━━ THE DATA

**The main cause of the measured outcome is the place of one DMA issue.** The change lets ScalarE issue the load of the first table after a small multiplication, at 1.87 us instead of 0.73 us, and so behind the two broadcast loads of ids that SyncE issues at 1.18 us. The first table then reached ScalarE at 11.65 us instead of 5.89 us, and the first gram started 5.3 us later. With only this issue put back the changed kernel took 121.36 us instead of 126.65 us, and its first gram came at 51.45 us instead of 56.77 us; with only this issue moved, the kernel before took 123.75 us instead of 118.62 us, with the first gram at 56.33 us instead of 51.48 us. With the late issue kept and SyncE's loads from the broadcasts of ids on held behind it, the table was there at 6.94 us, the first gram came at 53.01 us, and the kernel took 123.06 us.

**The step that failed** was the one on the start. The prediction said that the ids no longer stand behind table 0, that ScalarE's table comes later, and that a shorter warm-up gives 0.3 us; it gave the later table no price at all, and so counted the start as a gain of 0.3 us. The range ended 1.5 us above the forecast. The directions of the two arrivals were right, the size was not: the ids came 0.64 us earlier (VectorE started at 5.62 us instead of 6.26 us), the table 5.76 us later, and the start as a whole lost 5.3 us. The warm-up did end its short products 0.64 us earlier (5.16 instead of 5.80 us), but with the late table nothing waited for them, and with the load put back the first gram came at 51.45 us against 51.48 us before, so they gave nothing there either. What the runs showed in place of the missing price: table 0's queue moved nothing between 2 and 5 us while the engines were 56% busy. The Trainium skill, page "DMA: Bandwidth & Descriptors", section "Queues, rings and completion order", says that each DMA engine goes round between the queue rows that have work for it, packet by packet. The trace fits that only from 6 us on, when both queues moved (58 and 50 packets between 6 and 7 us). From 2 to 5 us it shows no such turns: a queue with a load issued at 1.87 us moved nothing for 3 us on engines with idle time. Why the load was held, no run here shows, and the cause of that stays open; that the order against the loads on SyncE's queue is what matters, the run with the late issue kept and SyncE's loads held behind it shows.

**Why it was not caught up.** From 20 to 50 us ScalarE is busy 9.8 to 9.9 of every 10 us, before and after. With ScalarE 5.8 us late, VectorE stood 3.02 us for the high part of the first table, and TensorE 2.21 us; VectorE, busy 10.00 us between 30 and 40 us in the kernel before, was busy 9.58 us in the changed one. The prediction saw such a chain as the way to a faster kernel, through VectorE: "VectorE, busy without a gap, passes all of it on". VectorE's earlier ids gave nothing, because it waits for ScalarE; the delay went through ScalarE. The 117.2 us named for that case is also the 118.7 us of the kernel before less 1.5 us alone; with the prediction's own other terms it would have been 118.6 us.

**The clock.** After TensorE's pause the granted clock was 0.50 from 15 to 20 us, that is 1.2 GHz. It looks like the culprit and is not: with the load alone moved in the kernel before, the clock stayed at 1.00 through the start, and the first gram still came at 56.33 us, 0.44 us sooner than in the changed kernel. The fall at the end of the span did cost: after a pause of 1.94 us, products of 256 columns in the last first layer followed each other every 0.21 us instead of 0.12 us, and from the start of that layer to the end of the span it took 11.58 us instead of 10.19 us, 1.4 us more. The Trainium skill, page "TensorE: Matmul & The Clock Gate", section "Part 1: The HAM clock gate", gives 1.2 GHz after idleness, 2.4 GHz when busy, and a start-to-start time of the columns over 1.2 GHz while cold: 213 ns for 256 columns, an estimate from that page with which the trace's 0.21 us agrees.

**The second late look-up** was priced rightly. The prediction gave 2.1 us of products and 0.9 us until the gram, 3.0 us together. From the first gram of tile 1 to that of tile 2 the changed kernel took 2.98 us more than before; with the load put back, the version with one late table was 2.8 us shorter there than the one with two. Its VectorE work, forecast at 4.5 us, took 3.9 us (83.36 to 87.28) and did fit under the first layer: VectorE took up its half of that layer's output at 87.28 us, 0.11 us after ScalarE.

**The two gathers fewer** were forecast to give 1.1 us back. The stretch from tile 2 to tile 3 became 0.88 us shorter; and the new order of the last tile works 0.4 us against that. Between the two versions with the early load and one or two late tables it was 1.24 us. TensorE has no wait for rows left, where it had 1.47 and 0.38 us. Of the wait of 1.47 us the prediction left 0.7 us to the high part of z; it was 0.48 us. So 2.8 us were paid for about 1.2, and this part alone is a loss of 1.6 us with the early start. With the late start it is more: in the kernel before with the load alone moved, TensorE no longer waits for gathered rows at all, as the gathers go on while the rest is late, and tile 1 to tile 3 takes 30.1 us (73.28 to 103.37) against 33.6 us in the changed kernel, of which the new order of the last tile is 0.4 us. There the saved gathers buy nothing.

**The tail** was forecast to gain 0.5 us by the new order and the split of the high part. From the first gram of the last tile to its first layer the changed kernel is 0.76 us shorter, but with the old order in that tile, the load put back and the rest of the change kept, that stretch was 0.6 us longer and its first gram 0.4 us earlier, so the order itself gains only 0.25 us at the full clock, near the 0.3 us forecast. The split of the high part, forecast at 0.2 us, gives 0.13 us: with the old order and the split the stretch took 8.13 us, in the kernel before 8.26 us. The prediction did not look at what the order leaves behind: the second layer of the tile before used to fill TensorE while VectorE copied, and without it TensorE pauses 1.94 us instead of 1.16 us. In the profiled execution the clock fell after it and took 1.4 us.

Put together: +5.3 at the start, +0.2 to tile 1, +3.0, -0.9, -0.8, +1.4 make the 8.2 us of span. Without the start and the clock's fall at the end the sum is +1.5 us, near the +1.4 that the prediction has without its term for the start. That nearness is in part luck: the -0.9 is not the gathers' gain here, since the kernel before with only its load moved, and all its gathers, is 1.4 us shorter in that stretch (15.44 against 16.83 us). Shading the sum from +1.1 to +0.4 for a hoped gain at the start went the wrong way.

━━━━

### THE PROBLEM:
Copy each entry exactly. Omit none.

### TASK RESULT:
**The main cause of the measured outcome is the place of one DMA issue.** The change lets ScalarE issue the load of the first table after a small multiplication, at 1.87 us instead of 0.73 us, and so behind the two broadcast loads of ids that SyncE issues at 1.18 us. The first table then reached ScalarE at 11.65 us instead of 5.89 us, and the first gram started 5.3 us later. With only this issue put back the changed kernel took 121.36 us instead of 126.65 us, and its first gram came at 51.45 us instead of 56.77 us; with only this issue moved, the kernel before took 123.75 us instead of 118.62 us, with the first gram at 56.33 us instead of 51.48 us. With the late issue kept and SyncE's loads from the broadcasts of ids on held behind it, the table was there at 6.94 us, the first gram came at 53.01 us, and the kernel took 123.06 us.

**The step that failed** was the one on the start. The prediction said that the ids no longer stand behind table 0, that ScalarE's table comes later, and that a shorter warm-up gives 0.3 us; it gave the later table no price at all, and so counted the start as a gain of 0.3 us. The range ended 1.5 us above the forecast. The directions of the two arrivals were right, the size was not: the ids came 0.64 us earlier (VectorE started at 5.62 us instead of 6.26 us), the table 5.76 us later, and the start as a whole lost 5.3 us. The warm-up did end its short products 0.64 us earlier (5.16 instead of 5.80 us), but with the late table nothing waited for them, and with the load put back the first gram came at 51.45 us against 51.48 us before, so they gave nothing there either. What the runs showed in place of the missing price: table 0's queue moved nothing between 2 and 5 us while the engines were 56% busy. The Trainium skill, page "DMA: Bandwidth & Descriptors", section "Queues, rings and completion order", says that each DMA engine goes round between the queue rows that have work for it, packet by packet. The trace fits that only from 6 us on, when both queues moved (58 and 50 packets between 6 and 7 us). From 2 to 5 us it shows no such turns: a queue with a load issued at 1.87 us moved nothing for 3 us on engines with idle time. Why the load was held, no run here shows, and the cause of that stays open; that the order against the loads on SyncE's queue is what matters, the run with the late issue kept and SyncE's loads held behind it shows.

**Why it was not caught up.** From 20 to 50 us ScalarE is busy 9.8 to 9.9 of every 10 us, before and after. With ScalarE 5.8 us late, VectorE stood 3.02 us for the high part of the first table, and TensorE 2.21 us; VectorE, busy 10.00 us between 30 and 40 us in the kernel before, was busy 9.58 us in the changed one. The prediction saw such a chain as the way to a faster kernel, through VectorE: "VectorE, busy without a gap, passes all of it on". VectorE's earlier ids gave nothing, because it waits for ScalarE; the delay went through ScalarE. The 117.2 us named for that case is also the 118.7 us of the kernel before less 1.5 us alone; with the prediction's own other terms it would have been 118.6 us.

**The clock.** After TensorE's pause the granted clock was 0.50 from 15 to 20 us, that is 1.2 GHz. It looks like the culprit and is not: with the load alone moved in the kernel before, the clock stayed at 1.00 through the start, and the first gram still came at 56.33 us, 0.44 us sooner than in the changed kernel. The fall at the end of the span did cost: after a pause of 1.94 us, products of 256 columns in the last first layer followed each other every 0.21 us instead of 0.12 us, and from the start of that layer to the end of the span it took 11.58 us instead of 10.19 us, 1.4 us more. The Trainium skill, page "TensorE: Matmul & The Clock Gate", section "Part 1: The HAM clock gate", gives 1.2 GHz after idleness, 2.4 GHz when busy, and a start-to-start time of the columns over 1.2 GHz while cold: 213 ns for 256 columns, an estimate from that page with which the trace's 0.21 us agrees.

**The second late look-up** was priced rightly. The prediction gave 2.1 us of products and 0.9 us until the gram, 3.0 us together. From the first gram of tile 1 to that of tile 2 the changed kernel took 2.98 us more than before; with the load put back, the version with one late table was 2.8 us shorter there than the one with two. Its VectorE work, forecast at 4.5 us, took 3.9 us (83.36 to 87.28) and did fit under the first layer: VectorE took up its half of that layer's output at 87.28 us, 0.11 us after ScalarE.

**The two gathers fewer** were forecast to give 1.1 us back. The stretch from tile 2 to tile 3 became 0.88 us shorter; and the new order of the last tile works 0.4 us against that. Between the two versions with the early load and one or two late tables it was 1.24 us. TensorE has no wait for rows left, where it had 1.47 and 0.38 us. Of the wait of 1.47 us the prediction left 0.7 us to the high part of z; it was 0.48 us. So 2.8 us were paid for about 1.2, and this part alone is a loss of 1.6 us with the early start. With the late start it is more: in the kernel before with the load alone moved, TensorE no longer waits for gathered rows at all, as the gathers go on while the rest is late, and tile 1 to tile 3 takes 30.1 us (73.28 to 103.37) against 33.6 us in the changed kernel, of which the new order of the last tile is 0.4 us. There the saved gathers buy nothing.

**The tail** was forecast to gain 0.5 us by the new order and the split of the high part. From the first gram of the last tile to its first layer the changed kernel is 0.76 us shorter, but with the old order in that tile, the load put back and the rest of the change kept, that stretch was 0.6 us longer and its first gram 0.4 us earlier, so the order itself gains only 0.25 us at the full clock, near the 0.3 us forecast. The split of the high part, forecast at 0.2 us, gives 0.13 us: with the old order and the split the stretch took 8.13 us, in the kernel before 8.26 us. The prediction did not look at what the order leaves behind: the second layer of the tile before used to fill TensorE while VectorE copied, and without it TensorE pauses 1.94 us instead of 1.16 us. In the profiled execution the clock fell after it and took 1.4 us.

Put together: +5.3 at the start, +0.2 to tile 1, +3.0, -0.9, -0.8, +1.4 make the 8.2 us of span. Without the start and the clock's fall at the end the sum is +1.5 us, near the +1.4 that the prediction has without its term for the start. That nearness is in part luck: the -0.9 is not the gathers' gain here, since the kernel before with only its load moved, and all its gathers, is 1.4 us shorter in that stretch (15.44 against 16.83 us). Shading the sum from +1.1 to +0.4 for a hoped gain at the start went the wrong way.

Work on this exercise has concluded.